I have nothing against trains. In fact i love seeing all the shipping containers on trains. I see hundreds in each train which means more hundreds x2 of semi tractors not on the road. Use the trucks for last mile delivery, not 50000 pounds from la to new york
For years I encouraged my granddaughter to look into audiology. All the kids driving around in cars with the volume rattling their (and my) windows are going to be deaf as door pins by the time they are thirty. Certainly a growth industry.
We use arrows to test our slide outs. Husband cut toy store arrows the width of both slideouts (really only need one for the widest slideout) then attached a suction cup. Pull up to site. I get out and stick arrow on side of slideout. Husband pulls in/backs in and I can tell when he is close enough and our slideout will clear. Especially useful at race tracks, like Daytona, where every inch gives you that much more space on camp side since we are really close to everyone.
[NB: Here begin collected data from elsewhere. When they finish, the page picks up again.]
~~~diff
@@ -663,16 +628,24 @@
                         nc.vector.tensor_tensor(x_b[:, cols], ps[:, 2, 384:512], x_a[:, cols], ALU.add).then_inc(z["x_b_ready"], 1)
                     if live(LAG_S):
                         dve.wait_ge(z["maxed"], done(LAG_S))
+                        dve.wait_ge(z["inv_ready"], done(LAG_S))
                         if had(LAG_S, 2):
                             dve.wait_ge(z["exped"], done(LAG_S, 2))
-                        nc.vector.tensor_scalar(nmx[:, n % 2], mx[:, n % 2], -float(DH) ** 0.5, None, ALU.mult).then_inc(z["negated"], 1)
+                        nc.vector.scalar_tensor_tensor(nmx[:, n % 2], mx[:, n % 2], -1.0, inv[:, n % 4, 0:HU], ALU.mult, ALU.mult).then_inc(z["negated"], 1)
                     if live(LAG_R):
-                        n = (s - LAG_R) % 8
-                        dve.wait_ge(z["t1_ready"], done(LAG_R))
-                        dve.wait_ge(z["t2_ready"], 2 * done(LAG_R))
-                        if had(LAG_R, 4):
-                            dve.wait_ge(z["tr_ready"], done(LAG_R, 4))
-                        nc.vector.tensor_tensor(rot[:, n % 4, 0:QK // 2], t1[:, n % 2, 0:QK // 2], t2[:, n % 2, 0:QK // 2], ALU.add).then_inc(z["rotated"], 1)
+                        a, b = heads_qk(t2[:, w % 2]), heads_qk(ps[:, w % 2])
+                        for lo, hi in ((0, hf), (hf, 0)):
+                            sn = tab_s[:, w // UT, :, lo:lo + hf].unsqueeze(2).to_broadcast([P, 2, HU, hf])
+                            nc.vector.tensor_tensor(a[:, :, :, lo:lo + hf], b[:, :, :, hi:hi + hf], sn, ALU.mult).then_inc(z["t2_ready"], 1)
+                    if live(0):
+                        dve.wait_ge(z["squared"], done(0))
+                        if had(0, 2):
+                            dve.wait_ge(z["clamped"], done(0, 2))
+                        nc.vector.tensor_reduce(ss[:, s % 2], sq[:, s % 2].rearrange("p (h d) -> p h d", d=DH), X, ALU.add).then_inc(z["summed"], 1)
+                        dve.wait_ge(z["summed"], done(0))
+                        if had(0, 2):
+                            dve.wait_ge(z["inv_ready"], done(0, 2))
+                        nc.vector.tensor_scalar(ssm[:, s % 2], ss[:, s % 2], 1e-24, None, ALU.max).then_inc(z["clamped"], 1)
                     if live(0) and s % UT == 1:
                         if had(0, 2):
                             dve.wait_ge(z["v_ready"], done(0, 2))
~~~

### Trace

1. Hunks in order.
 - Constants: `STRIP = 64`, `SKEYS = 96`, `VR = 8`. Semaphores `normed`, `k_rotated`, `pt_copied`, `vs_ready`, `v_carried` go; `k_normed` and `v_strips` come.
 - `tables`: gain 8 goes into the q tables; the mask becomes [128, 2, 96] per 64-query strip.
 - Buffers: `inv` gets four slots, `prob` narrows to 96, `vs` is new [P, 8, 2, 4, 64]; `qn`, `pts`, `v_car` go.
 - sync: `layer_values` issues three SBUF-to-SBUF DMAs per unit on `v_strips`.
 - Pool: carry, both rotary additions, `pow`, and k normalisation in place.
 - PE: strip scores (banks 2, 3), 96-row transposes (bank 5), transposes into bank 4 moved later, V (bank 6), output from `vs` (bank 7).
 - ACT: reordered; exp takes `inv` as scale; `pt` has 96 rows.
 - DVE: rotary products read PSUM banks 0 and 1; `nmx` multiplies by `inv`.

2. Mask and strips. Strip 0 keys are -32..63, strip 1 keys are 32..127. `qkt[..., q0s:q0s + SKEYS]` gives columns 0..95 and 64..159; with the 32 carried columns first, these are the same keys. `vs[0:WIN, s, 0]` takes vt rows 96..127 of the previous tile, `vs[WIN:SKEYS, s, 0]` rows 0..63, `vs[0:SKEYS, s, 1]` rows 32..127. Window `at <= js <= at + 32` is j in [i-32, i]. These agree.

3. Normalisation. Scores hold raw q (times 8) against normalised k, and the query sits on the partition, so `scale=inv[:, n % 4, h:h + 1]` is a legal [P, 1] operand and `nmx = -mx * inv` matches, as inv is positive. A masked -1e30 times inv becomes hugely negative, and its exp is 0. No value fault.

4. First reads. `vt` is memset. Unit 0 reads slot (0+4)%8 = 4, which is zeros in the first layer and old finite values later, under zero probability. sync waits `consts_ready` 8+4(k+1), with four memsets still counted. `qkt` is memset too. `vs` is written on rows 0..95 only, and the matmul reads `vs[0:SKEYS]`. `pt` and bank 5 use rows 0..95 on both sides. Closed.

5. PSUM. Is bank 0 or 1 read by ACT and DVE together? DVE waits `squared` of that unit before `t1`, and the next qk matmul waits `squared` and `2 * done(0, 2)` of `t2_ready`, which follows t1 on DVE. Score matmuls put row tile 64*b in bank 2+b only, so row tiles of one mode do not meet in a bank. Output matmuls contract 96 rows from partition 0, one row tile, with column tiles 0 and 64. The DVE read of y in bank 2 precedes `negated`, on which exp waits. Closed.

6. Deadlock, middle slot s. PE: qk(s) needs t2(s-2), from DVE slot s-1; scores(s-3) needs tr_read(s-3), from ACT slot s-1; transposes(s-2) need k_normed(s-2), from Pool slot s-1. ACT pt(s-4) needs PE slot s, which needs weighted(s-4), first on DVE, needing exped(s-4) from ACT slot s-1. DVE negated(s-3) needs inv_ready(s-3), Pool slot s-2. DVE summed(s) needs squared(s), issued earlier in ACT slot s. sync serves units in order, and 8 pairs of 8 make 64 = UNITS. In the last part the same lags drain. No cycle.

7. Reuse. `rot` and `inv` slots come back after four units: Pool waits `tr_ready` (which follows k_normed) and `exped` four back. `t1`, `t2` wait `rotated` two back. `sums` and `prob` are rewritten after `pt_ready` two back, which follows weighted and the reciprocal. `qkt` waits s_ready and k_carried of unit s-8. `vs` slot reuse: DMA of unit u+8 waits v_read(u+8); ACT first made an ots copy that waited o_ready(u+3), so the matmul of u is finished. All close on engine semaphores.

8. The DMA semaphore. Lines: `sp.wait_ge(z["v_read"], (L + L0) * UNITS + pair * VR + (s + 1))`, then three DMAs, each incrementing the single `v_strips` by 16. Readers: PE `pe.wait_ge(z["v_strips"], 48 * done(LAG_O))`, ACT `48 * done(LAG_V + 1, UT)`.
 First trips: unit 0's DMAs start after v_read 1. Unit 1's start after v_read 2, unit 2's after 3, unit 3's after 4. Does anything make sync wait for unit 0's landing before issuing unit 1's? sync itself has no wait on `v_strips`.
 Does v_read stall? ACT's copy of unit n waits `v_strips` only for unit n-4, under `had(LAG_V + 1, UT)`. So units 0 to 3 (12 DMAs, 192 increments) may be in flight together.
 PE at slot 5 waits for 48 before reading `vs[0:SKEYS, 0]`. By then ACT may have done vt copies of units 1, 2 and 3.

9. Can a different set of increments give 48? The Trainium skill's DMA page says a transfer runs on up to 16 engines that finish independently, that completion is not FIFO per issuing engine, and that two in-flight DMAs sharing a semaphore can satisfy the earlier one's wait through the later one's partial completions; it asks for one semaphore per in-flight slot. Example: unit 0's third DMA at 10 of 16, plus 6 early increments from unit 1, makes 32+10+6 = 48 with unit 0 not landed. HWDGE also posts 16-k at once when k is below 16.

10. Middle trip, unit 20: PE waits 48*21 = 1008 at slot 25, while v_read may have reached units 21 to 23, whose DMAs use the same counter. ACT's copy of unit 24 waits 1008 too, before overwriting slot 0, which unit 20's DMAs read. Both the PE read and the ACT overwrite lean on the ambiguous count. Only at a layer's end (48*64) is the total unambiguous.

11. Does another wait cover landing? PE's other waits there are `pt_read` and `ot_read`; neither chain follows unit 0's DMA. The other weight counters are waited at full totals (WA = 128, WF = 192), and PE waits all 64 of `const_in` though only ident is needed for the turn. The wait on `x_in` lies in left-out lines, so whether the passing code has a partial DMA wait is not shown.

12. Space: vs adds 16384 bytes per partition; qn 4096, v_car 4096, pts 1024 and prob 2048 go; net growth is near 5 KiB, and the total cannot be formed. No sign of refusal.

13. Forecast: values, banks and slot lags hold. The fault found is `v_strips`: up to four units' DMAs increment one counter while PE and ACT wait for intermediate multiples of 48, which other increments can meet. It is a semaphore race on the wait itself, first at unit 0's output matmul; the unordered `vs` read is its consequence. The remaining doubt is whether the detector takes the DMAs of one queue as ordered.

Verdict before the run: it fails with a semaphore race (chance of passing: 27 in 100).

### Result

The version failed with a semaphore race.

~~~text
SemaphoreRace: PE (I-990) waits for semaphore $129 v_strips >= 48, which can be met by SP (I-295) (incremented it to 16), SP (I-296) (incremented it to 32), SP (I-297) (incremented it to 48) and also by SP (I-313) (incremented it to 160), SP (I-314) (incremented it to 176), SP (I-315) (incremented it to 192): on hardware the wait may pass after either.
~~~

Great idea, this way you can get in the right spot the first time without having to move again. Once you have put your slide out and find out your too close you can’t move again until you put the slide back in. 👍👍
I use my noodles to check slide clearance. I’m going to put noodles on the edge of the slide anyway so I cut them the width of the slide and use them to assure clrarence. Don’t forget to include the rollers for the slide awning in your measurements.
“Leave here with a laugh” is back on track.
If I stand with my hands on my hips with elbows extended my slide will fit. Easy peasy
My slide-out is from the tip of my fingers to the center of my chest. Never have to go get something to see if we fit.
That is my kind of measurement! Fast and easy.
On the tip of the day instead of a broomstick I use a small tape measure, it takes much less room, once you measure the slide dimension the first time it’s easy to remember.
Easy to remember, yes. But visualize, “in the moment”?
I need the visual. I for one am terrible with distances by just a number.
I used to work where I had a lot of dealings with environmental regulations. I posted a while back in another group that with the new EPA administrator, I expected more aggressive enforcement of air quality laws with the new administration, and that it wouldn’t be a good idea to make any permanent changes to vehicles disabling pollution control equipment. There doesn’t have to be any new laws or regulations passed. Instead you’ll see the EPA go after mfgs like EZ Lynk that make devices to bypass settings and controls. If you’re in a state that does annual vehicle inspections, look for the EPA to lean on those states to inspect vehicles more closely for any illegal modifications. The new EPA administrator has a background in air pollution regulation and has a reputation for being assertive in enforcement. I expect him to do the same on the federal level.
National spinach day! Doggone, I ate the spinach yesterday!
We did too!! 😂
Stay safe, Joe
Music is fine as long as the rest of us don’t have to listen to or feel your music vibrating our bodies.
Yes, I think of the damage that is done to ears by the extreme loud music. Once they are gone, they are not coming back. Hearing aids are a substitute.
Yes and no matter which brand you choose and how much you pay it seems engineers can’t come close to the sound quality that God created in your ears. I’ve worn hearing aids for several years and the clarity can’t be duplicated that your ears had before your hearing loss.
And I always wonder what the loud thumping bass, and high-pitched squealing of guitars is doing to our young people’s nervous systems, eardrums, and body organs. I cant imagine it’s any kind of good.
I certainly agree with you Bob P. I ruined my hearing as a young guy racing cars and motorcycles, along with using air tools. It sneaks up on you. Hearing aids suck. WEAR PROTECTION!
And with mine music sounds terrible.
And a poor substitute for what God gave you. I know I have two of them.
Portugal – – if the cop can hear it it belongs to them. At least 1980 it was that way.